_Problem description_
Which lines of the entries contain the string "issues"? Copy each of them.

[Dataset entries]

* * * *

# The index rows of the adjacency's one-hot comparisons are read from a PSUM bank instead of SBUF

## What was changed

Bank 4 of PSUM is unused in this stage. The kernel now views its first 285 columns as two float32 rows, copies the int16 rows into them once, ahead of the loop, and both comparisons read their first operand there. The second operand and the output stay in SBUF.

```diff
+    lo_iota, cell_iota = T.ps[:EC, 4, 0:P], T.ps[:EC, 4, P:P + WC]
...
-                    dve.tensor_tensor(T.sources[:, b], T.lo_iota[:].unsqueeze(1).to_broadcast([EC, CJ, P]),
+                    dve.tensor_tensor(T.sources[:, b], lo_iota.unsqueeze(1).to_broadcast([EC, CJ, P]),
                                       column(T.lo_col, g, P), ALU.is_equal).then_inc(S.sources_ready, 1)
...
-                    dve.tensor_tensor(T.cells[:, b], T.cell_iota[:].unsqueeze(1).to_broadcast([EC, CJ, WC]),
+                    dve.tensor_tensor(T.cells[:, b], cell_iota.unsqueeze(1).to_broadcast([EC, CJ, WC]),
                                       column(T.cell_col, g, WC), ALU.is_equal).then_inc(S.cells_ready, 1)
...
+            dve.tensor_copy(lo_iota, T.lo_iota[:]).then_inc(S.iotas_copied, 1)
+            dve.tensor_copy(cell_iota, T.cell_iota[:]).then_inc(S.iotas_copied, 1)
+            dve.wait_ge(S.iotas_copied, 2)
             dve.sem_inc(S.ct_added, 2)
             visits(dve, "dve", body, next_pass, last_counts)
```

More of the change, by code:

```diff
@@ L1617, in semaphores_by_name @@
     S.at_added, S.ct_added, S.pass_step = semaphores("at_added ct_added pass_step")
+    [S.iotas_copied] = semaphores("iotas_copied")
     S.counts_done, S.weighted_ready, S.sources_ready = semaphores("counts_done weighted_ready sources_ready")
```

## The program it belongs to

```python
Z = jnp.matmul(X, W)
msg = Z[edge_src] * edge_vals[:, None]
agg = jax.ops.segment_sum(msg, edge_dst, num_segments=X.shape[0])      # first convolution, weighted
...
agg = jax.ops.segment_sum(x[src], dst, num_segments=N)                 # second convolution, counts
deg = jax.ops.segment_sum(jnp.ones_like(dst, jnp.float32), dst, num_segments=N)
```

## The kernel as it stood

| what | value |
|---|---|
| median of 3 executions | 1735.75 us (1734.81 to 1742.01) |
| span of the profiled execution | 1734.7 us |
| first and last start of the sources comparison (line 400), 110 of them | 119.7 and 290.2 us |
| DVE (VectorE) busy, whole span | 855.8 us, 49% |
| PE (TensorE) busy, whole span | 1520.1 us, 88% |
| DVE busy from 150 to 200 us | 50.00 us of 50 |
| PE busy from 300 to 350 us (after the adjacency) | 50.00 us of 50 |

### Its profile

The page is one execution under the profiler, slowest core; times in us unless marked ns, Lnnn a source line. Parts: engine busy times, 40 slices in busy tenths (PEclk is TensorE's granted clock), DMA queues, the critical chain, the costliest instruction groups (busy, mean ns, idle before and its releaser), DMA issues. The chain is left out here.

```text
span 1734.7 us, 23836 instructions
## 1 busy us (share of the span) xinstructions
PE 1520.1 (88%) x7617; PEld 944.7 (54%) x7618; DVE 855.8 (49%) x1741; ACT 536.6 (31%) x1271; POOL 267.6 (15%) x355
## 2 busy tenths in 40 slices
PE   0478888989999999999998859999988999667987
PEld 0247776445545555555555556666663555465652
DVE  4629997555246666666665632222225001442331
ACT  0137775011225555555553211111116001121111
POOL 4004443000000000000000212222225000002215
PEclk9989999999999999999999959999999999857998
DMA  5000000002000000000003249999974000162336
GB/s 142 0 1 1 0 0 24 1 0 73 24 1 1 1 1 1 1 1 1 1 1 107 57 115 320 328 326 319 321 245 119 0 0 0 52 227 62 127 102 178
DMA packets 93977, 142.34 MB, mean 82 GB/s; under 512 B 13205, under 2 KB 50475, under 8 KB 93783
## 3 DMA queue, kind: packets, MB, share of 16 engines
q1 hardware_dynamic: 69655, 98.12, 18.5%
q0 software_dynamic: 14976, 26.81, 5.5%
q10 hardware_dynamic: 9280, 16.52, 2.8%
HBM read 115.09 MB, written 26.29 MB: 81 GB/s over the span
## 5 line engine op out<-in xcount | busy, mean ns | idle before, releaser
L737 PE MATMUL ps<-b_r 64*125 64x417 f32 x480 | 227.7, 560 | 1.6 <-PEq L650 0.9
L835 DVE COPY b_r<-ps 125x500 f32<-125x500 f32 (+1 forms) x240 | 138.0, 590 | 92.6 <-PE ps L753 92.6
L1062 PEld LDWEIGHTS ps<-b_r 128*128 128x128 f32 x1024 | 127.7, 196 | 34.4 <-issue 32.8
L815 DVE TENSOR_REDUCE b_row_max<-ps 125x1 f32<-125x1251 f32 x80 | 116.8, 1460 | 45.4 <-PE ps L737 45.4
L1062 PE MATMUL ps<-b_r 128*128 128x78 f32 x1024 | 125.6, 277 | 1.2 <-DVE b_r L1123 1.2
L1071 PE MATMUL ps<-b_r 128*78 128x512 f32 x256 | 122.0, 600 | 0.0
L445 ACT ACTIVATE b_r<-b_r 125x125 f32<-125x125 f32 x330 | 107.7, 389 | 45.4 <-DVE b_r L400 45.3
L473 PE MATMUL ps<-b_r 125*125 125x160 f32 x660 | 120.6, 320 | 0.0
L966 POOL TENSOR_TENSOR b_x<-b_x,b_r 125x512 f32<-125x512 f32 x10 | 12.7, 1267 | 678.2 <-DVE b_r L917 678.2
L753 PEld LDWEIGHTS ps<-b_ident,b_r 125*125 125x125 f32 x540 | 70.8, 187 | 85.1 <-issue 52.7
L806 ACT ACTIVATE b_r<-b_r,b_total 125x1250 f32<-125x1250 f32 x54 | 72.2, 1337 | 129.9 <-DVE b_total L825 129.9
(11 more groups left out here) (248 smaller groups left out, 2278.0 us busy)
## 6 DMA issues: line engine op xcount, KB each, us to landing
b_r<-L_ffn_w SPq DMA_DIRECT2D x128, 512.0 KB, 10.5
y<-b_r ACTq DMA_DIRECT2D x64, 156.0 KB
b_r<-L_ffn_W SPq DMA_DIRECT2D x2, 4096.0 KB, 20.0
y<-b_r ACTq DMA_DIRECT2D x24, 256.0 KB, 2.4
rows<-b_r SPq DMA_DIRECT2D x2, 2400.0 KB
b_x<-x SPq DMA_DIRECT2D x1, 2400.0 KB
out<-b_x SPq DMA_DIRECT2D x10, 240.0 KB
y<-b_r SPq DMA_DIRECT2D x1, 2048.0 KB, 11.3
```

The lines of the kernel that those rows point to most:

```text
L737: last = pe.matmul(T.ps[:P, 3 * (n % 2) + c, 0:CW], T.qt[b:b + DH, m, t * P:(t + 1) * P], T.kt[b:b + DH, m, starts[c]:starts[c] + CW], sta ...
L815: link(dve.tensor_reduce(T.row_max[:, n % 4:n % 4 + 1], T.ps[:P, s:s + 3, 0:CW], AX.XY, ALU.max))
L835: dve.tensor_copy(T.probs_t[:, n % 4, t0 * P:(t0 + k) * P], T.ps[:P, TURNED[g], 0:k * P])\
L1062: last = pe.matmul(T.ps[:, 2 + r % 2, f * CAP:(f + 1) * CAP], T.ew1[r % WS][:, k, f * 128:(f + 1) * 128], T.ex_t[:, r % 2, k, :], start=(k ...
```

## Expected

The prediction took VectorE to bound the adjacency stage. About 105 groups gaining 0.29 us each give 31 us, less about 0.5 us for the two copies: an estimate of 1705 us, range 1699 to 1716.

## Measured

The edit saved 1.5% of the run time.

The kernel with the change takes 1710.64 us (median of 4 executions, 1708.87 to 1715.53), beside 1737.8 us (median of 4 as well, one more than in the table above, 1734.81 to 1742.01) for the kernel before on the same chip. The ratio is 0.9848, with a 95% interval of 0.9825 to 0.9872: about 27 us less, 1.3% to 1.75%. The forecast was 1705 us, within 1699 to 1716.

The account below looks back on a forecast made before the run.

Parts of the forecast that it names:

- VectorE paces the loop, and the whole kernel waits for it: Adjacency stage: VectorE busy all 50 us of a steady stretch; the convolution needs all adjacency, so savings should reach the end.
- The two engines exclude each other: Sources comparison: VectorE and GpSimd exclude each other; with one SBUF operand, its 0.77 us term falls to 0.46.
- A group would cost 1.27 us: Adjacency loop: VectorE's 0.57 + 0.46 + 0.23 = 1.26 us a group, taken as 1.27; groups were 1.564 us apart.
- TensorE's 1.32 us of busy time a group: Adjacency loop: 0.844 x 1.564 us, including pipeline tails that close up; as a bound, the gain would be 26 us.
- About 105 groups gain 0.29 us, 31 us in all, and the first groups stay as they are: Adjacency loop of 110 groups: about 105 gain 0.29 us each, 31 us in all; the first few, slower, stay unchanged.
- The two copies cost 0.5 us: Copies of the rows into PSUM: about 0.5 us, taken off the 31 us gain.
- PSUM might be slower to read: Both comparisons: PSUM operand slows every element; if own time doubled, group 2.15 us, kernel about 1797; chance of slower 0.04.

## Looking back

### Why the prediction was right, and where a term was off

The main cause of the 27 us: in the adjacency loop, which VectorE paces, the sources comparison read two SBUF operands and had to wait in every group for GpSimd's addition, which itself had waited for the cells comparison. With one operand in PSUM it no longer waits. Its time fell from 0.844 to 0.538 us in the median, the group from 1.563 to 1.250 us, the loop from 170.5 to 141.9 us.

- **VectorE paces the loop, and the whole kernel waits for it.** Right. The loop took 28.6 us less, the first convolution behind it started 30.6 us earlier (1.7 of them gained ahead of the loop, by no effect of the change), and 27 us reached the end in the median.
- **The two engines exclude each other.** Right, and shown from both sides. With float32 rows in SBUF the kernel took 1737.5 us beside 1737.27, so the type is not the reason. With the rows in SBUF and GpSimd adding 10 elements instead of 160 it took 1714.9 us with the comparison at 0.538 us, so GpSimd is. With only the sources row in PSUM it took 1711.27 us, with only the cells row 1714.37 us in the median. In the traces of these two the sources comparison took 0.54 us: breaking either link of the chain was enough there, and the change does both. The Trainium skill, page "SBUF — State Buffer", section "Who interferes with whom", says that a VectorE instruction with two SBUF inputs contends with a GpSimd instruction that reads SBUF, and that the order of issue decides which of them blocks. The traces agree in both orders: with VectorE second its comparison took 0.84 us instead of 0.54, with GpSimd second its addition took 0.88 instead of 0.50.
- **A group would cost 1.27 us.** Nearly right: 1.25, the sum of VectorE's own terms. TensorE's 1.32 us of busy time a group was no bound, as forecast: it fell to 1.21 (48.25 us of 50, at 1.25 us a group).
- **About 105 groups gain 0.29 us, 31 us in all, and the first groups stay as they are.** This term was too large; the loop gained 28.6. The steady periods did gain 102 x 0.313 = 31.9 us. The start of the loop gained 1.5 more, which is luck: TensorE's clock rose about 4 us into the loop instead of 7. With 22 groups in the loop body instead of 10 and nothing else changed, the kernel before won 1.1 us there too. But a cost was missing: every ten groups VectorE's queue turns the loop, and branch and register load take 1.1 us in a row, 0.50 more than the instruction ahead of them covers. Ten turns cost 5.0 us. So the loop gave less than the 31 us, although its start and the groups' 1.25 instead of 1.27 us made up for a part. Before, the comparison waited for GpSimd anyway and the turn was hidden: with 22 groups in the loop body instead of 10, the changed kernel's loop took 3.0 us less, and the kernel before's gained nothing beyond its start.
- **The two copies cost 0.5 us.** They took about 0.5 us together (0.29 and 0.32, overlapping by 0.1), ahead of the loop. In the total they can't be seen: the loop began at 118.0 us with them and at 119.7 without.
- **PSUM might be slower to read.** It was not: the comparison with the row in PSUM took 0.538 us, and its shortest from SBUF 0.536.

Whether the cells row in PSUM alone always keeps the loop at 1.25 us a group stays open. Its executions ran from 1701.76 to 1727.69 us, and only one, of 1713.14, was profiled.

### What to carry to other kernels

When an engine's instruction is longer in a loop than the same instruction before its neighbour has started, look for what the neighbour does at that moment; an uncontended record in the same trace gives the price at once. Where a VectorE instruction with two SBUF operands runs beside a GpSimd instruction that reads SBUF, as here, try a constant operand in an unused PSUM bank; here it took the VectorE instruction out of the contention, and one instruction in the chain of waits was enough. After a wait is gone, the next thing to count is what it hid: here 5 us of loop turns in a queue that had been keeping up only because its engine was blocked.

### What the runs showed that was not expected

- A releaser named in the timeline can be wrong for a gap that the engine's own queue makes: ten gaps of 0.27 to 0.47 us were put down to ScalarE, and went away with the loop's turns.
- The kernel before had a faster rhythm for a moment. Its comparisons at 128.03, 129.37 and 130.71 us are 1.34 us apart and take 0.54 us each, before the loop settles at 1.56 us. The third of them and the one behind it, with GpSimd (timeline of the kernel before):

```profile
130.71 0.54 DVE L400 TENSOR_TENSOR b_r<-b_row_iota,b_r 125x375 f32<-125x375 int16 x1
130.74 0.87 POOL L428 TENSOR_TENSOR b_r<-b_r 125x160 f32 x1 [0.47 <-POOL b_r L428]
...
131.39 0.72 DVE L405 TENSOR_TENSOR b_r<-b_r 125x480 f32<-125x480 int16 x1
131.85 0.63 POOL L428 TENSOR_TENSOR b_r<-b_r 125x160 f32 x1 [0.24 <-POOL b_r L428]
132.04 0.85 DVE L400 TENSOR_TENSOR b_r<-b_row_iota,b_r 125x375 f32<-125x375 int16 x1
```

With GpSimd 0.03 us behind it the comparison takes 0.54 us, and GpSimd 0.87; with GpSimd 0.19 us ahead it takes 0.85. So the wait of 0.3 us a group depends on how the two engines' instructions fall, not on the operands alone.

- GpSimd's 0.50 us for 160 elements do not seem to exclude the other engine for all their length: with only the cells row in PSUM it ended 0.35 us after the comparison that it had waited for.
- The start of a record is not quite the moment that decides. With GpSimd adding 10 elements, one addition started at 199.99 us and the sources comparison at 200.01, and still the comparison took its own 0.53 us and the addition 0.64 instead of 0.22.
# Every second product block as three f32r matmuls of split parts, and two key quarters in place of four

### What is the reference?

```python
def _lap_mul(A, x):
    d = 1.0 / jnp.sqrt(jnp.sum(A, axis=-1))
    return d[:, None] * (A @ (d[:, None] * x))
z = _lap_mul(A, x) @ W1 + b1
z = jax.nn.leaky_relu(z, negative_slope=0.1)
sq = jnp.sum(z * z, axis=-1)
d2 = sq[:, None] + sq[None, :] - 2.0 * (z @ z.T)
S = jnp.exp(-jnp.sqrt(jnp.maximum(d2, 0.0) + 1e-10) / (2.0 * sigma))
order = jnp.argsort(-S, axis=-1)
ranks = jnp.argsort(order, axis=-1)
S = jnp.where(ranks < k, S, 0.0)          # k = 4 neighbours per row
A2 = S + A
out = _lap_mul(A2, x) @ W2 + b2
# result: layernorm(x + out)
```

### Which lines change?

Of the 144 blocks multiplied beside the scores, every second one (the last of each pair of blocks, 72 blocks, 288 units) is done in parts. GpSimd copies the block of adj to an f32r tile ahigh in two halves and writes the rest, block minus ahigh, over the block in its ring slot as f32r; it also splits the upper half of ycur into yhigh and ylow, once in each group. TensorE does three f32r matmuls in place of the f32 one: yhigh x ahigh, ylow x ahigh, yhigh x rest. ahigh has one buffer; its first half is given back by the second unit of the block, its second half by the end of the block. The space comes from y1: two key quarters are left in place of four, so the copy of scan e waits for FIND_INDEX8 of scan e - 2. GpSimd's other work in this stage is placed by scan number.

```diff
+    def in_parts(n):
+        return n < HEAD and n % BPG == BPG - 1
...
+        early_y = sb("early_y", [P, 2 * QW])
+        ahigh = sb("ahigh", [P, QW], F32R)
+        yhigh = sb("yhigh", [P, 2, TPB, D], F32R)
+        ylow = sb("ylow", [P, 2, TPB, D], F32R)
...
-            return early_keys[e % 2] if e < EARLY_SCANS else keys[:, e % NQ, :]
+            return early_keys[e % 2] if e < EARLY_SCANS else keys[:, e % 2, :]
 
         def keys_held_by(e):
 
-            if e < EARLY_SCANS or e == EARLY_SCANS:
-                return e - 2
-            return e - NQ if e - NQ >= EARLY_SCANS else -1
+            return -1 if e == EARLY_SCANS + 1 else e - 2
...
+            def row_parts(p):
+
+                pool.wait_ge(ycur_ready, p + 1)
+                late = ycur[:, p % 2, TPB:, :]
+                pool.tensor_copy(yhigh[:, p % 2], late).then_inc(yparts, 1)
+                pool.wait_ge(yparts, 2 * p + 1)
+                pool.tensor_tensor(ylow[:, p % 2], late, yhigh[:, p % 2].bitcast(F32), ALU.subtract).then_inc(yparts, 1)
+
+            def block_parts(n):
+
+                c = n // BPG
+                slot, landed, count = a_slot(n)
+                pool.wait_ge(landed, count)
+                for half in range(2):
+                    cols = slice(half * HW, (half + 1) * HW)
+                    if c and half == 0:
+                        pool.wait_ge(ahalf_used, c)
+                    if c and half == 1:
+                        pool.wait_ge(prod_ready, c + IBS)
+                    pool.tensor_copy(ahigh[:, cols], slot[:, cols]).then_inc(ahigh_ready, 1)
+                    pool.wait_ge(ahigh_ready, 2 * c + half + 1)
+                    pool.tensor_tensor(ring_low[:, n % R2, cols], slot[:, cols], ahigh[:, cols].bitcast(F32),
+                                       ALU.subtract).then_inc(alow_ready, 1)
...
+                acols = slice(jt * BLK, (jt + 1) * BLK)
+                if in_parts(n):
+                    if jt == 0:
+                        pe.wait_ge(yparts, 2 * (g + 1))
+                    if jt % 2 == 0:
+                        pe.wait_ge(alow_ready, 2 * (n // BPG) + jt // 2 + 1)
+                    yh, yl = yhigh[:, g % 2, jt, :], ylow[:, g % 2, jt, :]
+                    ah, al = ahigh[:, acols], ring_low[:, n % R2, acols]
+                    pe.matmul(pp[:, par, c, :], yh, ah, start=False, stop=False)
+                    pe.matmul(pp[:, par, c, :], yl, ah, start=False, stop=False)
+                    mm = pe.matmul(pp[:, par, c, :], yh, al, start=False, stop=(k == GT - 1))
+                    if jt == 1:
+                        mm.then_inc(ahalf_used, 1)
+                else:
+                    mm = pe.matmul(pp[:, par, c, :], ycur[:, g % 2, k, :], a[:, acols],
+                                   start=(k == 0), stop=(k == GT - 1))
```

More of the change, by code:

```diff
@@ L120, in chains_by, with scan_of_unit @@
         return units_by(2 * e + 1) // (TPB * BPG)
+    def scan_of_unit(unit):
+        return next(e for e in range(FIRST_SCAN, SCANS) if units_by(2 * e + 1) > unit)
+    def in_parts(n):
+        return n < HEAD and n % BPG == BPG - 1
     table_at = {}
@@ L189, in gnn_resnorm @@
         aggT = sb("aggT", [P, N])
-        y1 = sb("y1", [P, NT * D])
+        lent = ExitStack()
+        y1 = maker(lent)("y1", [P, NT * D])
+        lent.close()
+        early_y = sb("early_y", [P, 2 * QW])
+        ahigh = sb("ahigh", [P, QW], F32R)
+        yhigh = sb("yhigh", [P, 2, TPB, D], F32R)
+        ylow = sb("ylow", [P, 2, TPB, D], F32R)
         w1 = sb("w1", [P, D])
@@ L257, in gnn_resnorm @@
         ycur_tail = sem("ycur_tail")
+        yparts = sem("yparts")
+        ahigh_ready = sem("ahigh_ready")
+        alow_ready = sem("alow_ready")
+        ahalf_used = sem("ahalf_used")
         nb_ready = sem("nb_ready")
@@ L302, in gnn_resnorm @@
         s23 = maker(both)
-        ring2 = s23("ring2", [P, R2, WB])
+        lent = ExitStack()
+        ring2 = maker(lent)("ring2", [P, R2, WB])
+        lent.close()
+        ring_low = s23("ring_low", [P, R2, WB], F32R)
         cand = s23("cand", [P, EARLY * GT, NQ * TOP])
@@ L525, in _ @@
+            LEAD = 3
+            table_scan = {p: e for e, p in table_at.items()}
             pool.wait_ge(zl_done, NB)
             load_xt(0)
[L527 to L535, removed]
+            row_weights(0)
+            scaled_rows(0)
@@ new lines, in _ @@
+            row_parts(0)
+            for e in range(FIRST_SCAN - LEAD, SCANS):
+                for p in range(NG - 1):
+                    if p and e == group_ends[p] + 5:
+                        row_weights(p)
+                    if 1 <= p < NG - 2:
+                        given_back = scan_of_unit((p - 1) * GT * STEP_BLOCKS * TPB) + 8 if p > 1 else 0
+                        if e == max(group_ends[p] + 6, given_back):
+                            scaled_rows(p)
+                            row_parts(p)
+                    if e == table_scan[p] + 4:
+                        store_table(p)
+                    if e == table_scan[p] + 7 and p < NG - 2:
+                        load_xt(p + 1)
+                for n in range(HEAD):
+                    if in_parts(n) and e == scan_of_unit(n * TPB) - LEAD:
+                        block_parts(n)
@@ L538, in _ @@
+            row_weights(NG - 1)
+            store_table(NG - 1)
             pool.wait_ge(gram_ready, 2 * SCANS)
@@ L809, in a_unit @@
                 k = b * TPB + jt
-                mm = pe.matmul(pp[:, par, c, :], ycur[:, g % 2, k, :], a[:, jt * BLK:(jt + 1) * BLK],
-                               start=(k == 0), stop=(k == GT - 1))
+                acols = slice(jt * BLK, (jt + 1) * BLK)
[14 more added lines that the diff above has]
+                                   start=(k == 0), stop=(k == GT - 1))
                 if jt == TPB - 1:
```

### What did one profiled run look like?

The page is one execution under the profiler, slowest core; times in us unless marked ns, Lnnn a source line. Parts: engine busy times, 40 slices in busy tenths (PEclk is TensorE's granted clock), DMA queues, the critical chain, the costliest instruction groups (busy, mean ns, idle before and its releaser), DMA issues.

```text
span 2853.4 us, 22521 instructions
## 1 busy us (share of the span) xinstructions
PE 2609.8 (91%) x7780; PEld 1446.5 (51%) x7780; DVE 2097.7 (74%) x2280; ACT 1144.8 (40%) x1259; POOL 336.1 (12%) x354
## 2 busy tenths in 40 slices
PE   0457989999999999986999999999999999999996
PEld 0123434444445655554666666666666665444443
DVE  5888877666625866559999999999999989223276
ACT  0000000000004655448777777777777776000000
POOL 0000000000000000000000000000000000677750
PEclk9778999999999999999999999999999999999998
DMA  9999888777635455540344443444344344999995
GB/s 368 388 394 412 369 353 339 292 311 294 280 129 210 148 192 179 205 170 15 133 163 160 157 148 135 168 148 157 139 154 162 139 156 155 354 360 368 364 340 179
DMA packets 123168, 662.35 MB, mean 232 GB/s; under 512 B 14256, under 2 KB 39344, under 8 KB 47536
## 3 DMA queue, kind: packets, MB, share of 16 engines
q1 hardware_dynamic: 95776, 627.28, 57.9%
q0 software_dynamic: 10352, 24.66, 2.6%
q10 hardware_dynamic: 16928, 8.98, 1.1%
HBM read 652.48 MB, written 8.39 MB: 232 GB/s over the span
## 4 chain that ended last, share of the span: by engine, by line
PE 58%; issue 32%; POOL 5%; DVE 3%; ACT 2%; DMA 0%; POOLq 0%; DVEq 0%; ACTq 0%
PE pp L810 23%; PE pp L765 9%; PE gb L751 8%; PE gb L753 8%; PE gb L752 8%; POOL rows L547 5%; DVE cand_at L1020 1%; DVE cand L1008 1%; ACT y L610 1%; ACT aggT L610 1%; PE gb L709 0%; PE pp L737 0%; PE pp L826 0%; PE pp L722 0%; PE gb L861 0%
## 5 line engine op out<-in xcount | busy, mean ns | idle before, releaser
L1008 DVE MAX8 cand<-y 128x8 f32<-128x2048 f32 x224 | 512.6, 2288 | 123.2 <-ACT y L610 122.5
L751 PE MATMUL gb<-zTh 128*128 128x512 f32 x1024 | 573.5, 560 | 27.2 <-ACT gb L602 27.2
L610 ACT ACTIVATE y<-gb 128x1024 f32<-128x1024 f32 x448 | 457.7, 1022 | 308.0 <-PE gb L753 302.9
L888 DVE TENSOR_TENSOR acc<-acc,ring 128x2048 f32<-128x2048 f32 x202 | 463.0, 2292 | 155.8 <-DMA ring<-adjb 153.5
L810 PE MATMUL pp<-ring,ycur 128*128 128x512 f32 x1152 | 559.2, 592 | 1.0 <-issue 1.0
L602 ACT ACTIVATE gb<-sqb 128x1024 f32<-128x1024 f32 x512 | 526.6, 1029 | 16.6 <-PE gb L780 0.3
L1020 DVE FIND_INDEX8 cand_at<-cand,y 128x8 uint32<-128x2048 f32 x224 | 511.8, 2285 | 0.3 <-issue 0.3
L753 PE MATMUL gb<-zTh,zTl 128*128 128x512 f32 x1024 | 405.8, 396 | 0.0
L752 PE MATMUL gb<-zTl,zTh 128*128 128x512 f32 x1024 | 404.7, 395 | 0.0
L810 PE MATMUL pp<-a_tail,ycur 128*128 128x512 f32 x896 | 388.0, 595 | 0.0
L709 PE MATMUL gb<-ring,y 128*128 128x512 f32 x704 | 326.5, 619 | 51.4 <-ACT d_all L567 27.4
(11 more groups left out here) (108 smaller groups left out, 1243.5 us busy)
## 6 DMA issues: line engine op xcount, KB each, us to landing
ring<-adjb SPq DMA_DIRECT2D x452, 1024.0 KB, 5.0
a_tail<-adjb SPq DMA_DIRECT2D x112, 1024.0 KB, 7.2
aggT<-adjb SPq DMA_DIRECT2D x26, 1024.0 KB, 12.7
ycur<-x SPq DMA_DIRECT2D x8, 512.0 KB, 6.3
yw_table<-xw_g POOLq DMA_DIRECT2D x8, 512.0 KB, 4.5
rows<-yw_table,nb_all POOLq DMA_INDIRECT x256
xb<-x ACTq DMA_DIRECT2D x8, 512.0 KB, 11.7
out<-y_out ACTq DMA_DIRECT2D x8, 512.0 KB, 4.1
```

* * * *

_Problem solution_
The page is one execution under the profiler, slowest core; times in us unless marked ns, Lnnn a source line. Parts: engine busy times, 40 slices in busy tenths (PEclk is TensorE's granted clock), DMA queues, the critical chain, the costliest instruction groups (busy, mean ns, idle before and its releaser), DMA issues. The chain is left out here.
## 6 DMA issues: line engine op xcount, KB each, us to landing
The page is one execution under the profiler, slowest core; times in us unless marked ns, Lnnn a source line. Parts: engine busy times, 40 slices in busy tenths (PEclk is TensorE's granted clock), DMA queues, the critical chain, the costliest instruction groups (busy, mean ns, idle before and its releaser), DMA issues.
## 6 DMA issues: line engine op xcount, KB each, us to landing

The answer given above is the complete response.